The markets rallied on Wednesday on the prospect of a divided Congress and a lower likelihood of tax hikes or regulations. But as Americans await the results of the presidential election, the possibility of a contested outcome is growing likelier by the second.

“I find the market a little bit too sanguine at the moment as we could well be on the brink of a very protractive, painful, process that will make the year 2000 election look like a walk in the park,” Niall Ferguson, senior fellow at the Hoover Institute told Yahoo Finance Live.

In 2000, the election contest went to the Supreme Court and the Bush vs Gore decision didn’t come until December of that year.
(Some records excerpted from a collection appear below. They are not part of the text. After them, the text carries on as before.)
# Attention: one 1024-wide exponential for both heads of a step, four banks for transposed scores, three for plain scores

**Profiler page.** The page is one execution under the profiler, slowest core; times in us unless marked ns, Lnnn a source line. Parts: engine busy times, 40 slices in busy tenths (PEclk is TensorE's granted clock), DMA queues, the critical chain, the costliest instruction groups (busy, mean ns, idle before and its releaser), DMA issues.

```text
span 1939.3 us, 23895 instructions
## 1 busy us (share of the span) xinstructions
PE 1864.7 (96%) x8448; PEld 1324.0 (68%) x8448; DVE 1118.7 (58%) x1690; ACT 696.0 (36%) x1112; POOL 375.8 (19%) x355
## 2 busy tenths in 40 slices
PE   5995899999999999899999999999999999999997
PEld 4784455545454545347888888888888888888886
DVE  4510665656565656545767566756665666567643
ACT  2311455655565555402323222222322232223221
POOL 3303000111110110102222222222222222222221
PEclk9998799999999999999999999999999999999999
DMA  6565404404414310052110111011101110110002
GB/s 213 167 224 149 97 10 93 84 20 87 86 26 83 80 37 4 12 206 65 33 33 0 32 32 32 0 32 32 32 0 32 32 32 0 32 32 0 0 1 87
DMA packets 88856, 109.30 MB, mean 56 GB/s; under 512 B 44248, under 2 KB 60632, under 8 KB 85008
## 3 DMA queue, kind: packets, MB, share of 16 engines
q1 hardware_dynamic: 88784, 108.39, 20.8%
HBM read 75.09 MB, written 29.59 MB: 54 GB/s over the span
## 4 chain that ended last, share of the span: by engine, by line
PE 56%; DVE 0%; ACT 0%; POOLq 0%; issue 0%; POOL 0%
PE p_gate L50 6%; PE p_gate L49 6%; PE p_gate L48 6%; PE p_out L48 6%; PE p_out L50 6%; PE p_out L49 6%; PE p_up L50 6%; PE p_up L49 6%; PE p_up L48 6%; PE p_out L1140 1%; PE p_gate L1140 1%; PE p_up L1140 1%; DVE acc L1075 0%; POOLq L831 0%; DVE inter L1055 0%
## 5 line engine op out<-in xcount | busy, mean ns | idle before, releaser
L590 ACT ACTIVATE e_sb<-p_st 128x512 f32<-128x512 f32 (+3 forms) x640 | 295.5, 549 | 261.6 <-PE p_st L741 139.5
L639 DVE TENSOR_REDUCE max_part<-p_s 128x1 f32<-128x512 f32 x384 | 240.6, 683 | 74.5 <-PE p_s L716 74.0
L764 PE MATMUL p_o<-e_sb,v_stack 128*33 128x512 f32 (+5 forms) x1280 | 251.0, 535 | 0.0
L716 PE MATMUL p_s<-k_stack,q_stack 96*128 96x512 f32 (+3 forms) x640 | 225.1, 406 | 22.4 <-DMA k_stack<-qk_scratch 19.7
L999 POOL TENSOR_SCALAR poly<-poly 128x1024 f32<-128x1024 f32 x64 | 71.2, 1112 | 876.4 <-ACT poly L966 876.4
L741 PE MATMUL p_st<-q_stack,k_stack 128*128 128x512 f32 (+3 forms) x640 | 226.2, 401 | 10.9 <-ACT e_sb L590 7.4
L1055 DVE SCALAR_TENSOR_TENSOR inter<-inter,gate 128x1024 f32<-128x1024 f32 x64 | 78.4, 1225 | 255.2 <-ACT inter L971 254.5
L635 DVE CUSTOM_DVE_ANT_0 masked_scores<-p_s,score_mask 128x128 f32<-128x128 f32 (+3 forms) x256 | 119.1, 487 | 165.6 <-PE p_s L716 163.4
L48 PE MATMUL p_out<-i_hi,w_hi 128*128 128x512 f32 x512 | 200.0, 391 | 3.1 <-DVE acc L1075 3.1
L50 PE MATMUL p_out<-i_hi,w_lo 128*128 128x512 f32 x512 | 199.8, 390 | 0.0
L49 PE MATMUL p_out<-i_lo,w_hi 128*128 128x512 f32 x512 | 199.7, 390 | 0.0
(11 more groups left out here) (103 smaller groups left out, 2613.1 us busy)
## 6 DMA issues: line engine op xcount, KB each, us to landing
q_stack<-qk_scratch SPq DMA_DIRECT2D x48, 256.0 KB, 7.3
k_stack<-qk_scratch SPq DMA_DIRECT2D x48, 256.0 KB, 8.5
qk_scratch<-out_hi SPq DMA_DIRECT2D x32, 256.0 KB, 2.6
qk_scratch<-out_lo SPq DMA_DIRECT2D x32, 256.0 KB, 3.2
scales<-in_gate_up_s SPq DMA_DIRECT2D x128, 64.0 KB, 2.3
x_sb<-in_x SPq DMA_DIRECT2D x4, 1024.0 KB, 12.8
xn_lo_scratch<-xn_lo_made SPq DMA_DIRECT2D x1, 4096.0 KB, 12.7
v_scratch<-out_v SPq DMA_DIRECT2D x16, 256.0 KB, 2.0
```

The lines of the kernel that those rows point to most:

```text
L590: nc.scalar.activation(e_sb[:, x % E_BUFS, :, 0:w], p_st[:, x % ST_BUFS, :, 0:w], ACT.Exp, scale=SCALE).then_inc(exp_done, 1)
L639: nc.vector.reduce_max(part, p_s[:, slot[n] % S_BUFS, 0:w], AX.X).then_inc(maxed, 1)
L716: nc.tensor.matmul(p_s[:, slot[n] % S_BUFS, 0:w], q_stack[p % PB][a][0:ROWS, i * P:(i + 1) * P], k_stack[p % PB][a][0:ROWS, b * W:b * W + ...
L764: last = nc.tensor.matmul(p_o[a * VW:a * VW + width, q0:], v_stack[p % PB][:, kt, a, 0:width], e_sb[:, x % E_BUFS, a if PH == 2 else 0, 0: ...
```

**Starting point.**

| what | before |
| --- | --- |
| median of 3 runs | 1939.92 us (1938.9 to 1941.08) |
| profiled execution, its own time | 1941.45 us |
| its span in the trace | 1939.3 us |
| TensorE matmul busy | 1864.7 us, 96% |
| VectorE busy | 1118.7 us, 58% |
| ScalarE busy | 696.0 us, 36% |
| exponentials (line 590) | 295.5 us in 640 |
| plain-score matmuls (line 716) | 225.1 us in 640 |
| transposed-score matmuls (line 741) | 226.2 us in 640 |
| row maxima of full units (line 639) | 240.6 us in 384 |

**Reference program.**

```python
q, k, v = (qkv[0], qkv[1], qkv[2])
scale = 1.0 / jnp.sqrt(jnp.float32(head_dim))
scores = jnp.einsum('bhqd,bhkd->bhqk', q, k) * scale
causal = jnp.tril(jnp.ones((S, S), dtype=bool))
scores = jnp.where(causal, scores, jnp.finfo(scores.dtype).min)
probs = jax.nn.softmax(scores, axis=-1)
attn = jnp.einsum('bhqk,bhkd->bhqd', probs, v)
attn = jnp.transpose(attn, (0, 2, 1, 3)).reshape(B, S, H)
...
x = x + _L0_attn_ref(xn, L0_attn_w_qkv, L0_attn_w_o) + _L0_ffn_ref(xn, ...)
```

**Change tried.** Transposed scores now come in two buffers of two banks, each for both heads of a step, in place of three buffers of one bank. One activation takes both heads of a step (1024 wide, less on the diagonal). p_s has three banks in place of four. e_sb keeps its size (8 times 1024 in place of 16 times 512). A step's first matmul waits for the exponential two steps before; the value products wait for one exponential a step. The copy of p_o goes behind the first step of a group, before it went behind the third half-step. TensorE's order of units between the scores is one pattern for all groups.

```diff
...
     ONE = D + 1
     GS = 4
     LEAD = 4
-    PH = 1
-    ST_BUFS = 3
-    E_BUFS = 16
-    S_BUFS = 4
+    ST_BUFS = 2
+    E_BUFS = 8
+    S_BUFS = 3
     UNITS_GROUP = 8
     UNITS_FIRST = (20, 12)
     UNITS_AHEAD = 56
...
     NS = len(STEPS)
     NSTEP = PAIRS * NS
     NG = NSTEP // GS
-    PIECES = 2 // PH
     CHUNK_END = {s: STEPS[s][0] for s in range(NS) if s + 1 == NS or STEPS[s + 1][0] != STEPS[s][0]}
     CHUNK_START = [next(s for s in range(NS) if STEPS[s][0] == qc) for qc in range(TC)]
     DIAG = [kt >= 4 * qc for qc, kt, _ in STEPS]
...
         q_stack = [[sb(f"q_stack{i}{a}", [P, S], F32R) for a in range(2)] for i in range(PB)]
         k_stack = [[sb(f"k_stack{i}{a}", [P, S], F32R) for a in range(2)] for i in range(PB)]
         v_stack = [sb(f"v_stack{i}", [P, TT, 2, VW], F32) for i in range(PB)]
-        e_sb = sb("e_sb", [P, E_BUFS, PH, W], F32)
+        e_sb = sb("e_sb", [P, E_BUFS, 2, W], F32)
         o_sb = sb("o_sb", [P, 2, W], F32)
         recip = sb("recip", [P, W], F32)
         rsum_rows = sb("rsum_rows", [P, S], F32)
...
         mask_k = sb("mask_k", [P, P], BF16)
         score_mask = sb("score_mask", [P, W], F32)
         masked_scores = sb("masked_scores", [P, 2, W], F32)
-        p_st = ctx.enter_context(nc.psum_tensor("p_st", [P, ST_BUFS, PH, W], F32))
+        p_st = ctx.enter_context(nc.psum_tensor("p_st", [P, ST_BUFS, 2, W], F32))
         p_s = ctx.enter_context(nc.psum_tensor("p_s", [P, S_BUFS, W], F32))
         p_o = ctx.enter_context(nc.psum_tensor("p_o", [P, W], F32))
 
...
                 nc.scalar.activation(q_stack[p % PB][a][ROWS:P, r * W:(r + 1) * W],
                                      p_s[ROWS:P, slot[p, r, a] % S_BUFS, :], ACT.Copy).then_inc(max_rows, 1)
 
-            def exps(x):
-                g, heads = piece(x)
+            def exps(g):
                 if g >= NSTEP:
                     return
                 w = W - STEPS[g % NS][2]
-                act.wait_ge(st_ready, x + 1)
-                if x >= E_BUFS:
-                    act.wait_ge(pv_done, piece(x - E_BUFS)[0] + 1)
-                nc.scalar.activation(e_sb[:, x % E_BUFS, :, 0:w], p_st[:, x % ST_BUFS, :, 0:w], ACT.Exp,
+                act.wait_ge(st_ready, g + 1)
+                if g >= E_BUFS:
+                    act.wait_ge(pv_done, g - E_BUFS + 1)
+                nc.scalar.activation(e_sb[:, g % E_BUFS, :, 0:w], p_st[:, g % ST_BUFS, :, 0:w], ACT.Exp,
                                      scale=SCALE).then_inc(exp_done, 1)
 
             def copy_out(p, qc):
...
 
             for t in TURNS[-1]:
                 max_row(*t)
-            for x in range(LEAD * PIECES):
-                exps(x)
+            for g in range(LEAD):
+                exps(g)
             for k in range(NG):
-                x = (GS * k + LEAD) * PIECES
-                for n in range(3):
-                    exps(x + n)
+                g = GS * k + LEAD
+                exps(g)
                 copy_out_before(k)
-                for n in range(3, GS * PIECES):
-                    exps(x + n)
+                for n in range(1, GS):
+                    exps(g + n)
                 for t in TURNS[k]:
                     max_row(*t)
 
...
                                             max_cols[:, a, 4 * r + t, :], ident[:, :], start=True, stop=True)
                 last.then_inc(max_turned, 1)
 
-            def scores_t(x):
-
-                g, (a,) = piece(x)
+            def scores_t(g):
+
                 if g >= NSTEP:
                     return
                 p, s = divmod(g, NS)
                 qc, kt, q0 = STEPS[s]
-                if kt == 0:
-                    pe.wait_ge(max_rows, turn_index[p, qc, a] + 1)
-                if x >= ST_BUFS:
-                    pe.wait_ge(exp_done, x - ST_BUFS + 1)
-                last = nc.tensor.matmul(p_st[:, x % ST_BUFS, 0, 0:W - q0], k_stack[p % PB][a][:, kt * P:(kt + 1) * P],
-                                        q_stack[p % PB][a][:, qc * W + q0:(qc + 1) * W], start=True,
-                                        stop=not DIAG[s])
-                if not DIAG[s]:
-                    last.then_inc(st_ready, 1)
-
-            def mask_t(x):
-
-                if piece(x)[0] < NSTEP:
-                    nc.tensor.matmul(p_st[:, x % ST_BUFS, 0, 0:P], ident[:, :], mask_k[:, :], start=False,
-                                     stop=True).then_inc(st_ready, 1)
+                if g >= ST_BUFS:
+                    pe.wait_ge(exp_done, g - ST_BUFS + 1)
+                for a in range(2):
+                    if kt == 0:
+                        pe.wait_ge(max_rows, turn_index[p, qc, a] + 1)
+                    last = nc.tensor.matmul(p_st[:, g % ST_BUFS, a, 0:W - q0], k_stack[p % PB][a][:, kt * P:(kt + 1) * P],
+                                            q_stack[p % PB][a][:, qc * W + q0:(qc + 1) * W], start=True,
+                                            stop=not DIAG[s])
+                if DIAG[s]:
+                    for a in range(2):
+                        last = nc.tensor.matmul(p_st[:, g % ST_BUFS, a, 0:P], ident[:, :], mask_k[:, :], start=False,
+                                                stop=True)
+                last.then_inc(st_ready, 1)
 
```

An election personnel examines a ballot as vote counting in the general election continues at State Farm Arena, Wednesday, Nov. 4, 2020, in Atlanta. (AP Photo/Brynn Anderson)
An election personnel examines a ballot as vote counting in the general election continues at State Farm Arena, Wednesday, Nov. 4, 2020, in Atlanta. (AP Photo/Brynn Anderson)

“The blue wave disappeared and turned out into a ripple overnight,” said Ferguson. That makes more left leaning ideas less plausible to pass through a divided Congress. The rally in big tech today may also signal “the new safe haven when people don't quite know what else is going on,” he added.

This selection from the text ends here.